The labor market, meanwhile, might be less sturdy than the report this past week suggested. Annual revisions showed the economy added an average of 15,000 jobs a month in all of 2025, lower than in almost any year outside of recessions since World War II. Job growth has been narrowly concentrated in healthcare and education.


“The labor market has been objectively weak,” said Cleveland. He added that the unemployment rate is more likely to rise than fall this year and that core inflation, using the Fed’s preferred gauge, will drop to 2.1% by year-end.


Unemployment has been stable because even though employers aren’t adding many workers, they aren’t cutting many either. It wouldn’t take much to shatter that fragile equilibrium.


One candidate: companies whose stock prices have tumbled as the artificial-intelligence boom reshuffles winners and losers might be forced to cut costs, including through layoffs.


Another risk is that household wealth has been buoyed by years of equity gains, and a sustained selloff could cause consumers to pull back, undermining an engine of economic growth.


Others think the bigger risk to the soft landing comes not from the labor market but from resilient consumers keeping inflation stuck above 2%.


“I’m a little nervous about the whole soft landing here because households are overall in good financial shape,” said Marc Giannoni, chief U.S. economist at Barclays. “Wealth has gone up pretty much across the board.” Giannoni sees unemployment decreasing to 4% this year with inflation holding around 2.8%—the mirror image of Cleveland’s forecast.

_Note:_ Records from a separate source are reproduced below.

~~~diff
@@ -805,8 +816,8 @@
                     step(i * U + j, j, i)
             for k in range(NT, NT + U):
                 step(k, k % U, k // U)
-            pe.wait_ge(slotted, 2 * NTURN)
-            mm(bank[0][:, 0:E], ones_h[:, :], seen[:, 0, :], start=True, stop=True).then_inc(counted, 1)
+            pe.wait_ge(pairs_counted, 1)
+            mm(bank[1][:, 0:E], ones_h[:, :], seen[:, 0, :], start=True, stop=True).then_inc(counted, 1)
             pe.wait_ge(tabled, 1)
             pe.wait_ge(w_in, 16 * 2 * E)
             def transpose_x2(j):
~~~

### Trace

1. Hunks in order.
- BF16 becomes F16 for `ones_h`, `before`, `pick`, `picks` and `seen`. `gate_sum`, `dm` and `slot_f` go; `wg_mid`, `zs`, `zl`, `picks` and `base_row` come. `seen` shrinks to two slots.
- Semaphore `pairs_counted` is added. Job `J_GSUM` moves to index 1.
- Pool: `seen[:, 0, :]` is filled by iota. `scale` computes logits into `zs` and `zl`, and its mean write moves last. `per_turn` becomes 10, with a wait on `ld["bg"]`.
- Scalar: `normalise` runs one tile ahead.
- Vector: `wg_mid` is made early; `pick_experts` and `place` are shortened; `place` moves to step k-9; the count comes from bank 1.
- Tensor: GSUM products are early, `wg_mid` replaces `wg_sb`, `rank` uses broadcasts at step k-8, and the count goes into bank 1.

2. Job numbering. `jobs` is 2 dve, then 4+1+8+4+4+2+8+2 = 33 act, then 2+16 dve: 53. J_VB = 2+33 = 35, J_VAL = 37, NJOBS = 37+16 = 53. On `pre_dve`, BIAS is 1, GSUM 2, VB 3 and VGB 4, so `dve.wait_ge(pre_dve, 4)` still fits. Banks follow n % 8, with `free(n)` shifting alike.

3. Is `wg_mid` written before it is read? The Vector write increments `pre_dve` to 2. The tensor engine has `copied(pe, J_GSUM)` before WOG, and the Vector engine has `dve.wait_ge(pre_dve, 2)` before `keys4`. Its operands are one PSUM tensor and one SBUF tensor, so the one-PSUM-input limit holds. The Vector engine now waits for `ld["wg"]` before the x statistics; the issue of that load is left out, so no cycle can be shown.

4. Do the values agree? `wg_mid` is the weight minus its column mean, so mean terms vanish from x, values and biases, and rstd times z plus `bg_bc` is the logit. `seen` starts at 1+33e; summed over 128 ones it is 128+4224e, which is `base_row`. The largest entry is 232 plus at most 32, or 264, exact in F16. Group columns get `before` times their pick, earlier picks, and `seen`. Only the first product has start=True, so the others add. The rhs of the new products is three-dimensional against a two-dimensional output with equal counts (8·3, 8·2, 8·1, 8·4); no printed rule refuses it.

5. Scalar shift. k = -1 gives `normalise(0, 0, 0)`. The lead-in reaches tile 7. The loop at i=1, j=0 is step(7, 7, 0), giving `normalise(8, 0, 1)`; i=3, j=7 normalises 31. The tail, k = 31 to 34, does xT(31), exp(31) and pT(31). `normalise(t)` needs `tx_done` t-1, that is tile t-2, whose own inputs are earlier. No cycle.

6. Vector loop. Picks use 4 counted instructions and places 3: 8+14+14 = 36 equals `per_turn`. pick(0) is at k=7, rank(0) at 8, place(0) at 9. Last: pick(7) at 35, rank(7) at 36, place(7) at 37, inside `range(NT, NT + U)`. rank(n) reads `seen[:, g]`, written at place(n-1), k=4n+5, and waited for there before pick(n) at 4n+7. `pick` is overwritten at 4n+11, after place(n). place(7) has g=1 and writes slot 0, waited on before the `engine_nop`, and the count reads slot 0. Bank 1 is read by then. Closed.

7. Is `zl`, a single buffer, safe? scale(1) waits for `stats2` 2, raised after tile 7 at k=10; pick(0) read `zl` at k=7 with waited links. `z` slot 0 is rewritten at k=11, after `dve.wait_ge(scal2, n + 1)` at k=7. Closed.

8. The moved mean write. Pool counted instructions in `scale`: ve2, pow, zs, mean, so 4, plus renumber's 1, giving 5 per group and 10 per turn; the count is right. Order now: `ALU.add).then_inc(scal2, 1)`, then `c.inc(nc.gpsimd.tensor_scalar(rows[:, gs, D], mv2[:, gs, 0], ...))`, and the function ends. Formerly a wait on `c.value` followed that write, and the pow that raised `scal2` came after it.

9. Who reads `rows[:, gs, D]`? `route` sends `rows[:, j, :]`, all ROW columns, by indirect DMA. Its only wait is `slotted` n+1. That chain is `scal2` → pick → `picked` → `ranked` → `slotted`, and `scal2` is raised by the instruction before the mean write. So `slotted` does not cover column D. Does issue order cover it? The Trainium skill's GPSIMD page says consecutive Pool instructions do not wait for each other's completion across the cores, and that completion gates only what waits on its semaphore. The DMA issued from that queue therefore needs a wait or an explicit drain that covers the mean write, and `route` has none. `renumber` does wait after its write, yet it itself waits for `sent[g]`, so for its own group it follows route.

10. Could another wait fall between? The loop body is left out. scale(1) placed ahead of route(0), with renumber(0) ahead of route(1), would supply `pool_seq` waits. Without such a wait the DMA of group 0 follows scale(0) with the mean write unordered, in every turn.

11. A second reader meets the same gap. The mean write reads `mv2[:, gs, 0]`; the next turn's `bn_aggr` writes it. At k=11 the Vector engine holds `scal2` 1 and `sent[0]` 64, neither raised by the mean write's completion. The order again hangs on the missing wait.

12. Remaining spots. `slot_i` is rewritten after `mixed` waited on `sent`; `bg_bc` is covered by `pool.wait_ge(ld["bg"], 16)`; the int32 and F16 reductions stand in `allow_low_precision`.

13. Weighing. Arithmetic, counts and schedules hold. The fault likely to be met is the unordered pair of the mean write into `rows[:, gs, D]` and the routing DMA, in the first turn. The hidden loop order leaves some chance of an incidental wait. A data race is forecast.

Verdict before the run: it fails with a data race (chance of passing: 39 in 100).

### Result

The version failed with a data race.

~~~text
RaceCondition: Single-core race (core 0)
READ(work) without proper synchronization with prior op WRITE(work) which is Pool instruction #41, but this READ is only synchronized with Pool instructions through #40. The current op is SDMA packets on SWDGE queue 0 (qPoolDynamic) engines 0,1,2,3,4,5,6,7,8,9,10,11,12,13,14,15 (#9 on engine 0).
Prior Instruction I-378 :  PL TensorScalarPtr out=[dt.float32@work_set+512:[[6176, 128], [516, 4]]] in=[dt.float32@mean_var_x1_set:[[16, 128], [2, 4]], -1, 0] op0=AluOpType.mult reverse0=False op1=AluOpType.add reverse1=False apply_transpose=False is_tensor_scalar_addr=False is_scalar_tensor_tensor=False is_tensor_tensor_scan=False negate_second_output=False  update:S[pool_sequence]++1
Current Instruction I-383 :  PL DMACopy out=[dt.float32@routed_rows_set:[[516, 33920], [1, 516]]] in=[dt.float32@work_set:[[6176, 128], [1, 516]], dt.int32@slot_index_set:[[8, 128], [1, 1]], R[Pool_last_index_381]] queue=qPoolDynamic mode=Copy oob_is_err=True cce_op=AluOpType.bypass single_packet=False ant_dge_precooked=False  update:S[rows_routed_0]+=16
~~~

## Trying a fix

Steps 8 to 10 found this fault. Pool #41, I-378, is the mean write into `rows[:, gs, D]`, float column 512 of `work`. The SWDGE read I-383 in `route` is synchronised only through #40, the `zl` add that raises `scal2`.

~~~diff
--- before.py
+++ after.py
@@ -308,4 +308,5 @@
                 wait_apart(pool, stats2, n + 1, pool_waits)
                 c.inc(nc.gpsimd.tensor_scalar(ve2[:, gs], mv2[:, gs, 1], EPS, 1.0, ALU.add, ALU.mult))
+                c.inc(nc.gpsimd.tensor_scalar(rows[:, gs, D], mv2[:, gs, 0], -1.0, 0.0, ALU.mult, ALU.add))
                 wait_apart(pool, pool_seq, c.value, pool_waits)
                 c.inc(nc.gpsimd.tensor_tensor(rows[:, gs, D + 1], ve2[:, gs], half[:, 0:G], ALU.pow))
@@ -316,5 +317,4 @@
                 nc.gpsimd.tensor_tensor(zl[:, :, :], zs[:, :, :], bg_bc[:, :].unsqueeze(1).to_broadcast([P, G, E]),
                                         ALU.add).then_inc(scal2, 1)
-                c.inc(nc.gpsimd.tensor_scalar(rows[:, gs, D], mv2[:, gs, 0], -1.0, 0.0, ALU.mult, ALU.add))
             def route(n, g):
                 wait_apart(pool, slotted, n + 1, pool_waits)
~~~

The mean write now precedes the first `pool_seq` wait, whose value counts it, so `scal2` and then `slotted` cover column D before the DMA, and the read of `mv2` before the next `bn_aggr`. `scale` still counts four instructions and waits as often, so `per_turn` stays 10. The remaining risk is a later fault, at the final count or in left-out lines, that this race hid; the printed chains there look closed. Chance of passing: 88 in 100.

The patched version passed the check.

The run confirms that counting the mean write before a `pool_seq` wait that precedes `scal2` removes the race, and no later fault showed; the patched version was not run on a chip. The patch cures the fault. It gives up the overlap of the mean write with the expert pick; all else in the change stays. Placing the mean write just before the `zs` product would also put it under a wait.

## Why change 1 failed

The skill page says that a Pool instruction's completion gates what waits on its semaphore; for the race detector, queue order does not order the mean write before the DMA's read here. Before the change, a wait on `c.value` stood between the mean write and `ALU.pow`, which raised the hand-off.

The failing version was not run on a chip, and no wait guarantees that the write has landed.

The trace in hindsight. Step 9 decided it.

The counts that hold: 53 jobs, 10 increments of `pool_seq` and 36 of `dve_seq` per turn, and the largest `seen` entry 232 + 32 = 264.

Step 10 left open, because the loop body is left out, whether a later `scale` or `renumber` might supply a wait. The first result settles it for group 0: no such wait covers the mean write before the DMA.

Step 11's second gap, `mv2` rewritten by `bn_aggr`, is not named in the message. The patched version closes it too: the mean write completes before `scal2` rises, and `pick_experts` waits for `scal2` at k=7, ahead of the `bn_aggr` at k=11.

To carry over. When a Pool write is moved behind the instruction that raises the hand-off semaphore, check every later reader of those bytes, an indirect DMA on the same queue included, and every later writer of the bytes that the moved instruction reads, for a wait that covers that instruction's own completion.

He said the popular narrative of a K-shaped economy in which wealthy households drive disproportionate growth in spending, masking broader fragilities among savings-depleted, lower-income consumers, has been exaggerated. That is good news for the expansion. It is less good news for getting inflation back to 2%.


Capital spending on AI contributed nearly a full percentage point to economic output last year and could do so again this year, said Daleep Singh, chief global economist at PGIM Fixed Income.


Fiscal policy might add another tailwind. Ahead of this fall’s midterm elections, the Trump administration has reason to pursue expansive fiscal policies and to be more careful about trade actions that, after steep tariff increases this past April, added to the cost-of-living pressures the president had promised to fix, said Singh, a former economic adviser to President Joe Biden. He sees inflation ending the year at around 3%.


A closer look at Friday’s report revealed inflation challenges lurking under the surface. Shelter costs, which had been the single largest driver of elevated inflation in recent years, have finally cooled meaningfully.


But prices for services outside of housing remained firm, and tariff-sensitive goods prices accelerated. Stripping out used cars, core-goods prices rose at a 4.4% annualized rate in January, the fastest pace in three years. Analysts said that report also suggested that automakers, who absorbed tariff-related costs throughout 2025, passed more of them along to buyers.


Jerome Powell, whose term as Fed chair ends in May, has guided the economy through the worst inflation in four decades and relentless political pressure to change course. He is poised to leave with the soft landing closer than anyone had good reason to expect. But it isn’t secured.


If the economy stays strong, the White House might find itself demanding rate cuts that solid growth wouldn’t historically justify. Whether President Trump’s choice to succeed Powell, Kevin Warsh, inherits a mandate to consolidate recent gains or push for something more ambitious could determine what comes next.